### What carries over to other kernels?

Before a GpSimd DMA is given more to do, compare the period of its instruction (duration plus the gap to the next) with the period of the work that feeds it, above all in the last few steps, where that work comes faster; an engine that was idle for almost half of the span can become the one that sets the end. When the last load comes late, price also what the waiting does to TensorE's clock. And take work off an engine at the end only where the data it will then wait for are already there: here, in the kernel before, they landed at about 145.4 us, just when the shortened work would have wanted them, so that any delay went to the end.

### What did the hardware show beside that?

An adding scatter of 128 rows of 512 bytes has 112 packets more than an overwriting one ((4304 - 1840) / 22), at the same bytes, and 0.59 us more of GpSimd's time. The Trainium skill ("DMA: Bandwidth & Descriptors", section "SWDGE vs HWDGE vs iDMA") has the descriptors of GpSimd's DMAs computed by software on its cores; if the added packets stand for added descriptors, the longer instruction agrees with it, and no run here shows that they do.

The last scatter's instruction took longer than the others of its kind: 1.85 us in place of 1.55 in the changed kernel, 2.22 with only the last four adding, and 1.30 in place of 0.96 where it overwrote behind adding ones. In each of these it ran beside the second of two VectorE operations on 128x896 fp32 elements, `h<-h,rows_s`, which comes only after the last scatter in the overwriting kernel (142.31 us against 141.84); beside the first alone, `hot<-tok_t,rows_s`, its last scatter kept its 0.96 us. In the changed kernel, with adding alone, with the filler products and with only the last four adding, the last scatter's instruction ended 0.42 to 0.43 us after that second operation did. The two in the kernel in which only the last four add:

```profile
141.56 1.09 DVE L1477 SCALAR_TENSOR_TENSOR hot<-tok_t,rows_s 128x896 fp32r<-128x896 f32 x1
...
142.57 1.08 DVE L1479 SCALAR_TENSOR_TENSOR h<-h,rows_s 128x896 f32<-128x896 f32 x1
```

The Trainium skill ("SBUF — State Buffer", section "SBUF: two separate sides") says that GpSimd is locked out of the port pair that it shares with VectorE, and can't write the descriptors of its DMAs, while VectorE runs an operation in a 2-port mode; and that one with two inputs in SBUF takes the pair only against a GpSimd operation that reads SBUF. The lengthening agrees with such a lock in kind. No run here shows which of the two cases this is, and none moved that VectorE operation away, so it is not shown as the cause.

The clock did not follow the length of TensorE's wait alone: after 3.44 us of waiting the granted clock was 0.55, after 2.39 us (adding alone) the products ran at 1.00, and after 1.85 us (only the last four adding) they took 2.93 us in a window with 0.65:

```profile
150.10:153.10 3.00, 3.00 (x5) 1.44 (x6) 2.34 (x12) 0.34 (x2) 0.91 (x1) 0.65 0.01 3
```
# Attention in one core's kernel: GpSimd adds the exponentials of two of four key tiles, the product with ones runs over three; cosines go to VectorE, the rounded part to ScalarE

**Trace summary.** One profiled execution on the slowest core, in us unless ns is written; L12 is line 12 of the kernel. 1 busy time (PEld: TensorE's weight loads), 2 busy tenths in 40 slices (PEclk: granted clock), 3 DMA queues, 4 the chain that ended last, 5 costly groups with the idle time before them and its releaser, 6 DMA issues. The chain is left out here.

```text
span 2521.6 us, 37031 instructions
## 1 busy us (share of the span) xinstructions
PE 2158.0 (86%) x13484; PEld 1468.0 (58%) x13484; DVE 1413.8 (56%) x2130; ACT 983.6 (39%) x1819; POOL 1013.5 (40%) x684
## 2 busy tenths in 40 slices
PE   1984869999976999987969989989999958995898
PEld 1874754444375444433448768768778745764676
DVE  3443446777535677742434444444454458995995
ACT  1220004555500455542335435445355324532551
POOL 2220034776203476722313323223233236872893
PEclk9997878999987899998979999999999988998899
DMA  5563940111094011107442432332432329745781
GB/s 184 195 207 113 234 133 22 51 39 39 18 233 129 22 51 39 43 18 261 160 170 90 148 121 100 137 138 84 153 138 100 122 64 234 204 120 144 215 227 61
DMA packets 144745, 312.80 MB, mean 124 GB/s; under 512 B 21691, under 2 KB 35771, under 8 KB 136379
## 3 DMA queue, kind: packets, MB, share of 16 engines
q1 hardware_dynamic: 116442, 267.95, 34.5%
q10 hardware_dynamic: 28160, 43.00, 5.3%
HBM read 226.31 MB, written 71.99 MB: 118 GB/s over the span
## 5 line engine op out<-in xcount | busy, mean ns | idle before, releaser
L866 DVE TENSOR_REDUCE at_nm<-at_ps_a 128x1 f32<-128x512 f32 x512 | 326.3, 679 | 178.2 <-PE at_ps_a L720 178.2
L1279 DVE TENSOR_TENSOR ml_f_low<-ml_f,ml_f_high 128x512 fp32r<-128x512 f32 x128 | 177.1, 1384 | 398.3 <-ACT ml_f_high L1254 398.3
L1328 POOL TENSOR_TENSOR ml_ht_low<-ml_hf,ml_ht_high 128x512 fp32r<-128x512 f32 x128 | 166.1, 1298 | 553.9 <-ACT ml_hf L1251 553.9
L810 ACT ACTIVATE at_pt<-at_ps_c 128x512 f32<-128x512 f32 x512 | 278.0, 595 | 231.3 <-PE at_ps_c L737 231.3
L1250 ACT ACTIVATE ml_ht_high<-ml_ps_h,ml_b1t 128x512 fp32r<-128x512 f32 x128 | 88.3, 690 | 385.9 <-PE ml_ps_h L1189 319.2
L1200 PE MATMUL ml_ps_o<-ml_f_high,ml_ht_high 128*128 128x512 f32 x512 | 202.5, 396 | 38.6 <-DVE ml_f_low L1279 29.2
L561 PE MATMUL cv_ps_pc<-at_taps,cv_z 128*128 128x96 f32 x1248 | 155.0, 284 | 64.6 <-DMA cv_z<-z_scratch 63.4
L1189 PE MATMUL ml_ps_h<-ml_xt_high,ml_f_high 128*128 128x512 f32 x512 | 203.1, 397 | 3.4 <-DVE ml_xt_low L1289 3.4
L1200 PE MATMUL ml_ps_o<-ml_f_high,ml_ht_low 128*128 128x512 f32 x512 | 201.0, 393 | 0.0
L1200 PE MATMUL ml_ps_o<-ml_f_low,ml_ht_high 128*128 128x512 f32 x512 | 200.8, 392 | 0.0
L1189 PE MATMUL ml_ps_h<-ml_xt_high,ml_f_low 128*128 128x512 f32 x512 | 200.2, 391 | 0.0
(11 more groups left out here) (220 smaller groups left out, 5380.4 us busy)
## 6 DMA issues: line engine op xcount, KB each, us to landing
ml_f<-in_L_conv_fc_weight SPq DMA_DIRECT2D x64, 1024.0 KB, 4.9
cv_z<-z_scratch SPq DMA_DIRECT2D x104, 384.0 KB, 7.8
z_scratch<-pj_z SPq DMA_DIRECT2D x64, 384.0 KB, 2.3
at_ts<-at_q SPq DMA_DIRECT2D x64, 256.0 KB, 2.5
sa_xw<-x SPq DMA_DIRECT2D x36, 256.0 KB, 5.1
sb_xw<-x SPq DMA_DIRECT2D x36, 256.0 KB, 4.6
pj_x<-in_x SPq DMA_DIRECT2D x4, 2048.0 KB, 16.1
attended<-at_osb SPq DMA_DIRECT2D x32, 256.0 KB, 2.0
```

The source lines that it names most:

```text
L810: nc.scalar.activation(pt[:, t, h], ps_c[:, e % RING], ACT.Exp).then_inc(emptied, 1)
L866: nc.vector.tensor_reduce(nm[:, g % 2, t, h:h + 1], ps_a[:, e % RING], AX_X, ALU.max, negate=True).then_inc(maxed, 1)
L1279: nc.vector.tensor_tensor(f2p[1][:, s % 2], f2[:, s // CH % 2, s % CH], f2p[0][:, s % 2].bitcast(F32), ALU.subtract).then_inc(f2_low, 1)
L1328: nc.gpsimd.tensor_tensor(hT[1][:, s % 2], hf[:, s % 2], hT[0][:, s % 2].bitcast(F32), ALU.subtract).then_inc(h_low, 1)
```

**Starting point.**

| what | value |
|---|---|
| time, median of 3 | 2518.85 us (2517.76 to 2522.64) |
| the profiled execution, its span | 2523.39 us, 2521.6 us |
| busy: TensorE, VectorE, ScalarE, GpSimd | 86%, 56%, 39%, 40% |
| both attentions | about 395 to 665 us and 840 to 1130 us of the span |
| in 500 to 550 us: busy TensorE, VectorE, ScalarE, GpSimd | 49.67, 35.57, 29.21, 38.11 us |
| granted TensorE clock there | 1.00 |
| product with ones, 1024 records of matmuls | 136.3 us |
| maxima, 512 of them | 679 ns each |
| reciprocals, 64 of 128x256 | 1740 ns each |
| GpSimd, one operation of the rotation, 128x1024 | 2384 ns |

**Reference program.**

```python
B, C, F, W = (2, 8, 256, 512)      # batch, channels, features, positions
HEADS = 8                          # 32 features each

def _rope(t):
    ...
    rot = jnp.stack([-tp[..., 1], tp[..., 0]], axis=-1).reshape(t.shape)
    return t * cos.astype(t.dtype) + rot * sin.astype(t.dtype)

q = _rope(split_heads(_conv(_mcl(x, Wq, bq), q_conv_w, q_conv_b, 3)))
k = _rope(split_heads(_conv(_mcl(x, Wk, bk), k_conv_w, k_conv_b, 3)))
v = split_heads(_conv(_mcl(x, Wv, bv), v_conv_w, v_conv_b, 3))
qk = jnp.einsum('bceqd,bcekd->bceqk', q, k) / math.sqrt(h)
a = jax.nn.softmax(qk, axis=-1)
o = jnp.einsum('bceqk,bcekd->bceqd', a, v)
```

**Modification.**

● ● ●

▶ [Requirement]: Scan the records above, count the lines with "RING" in them, and give only the number.

▶ [The completed task]: 2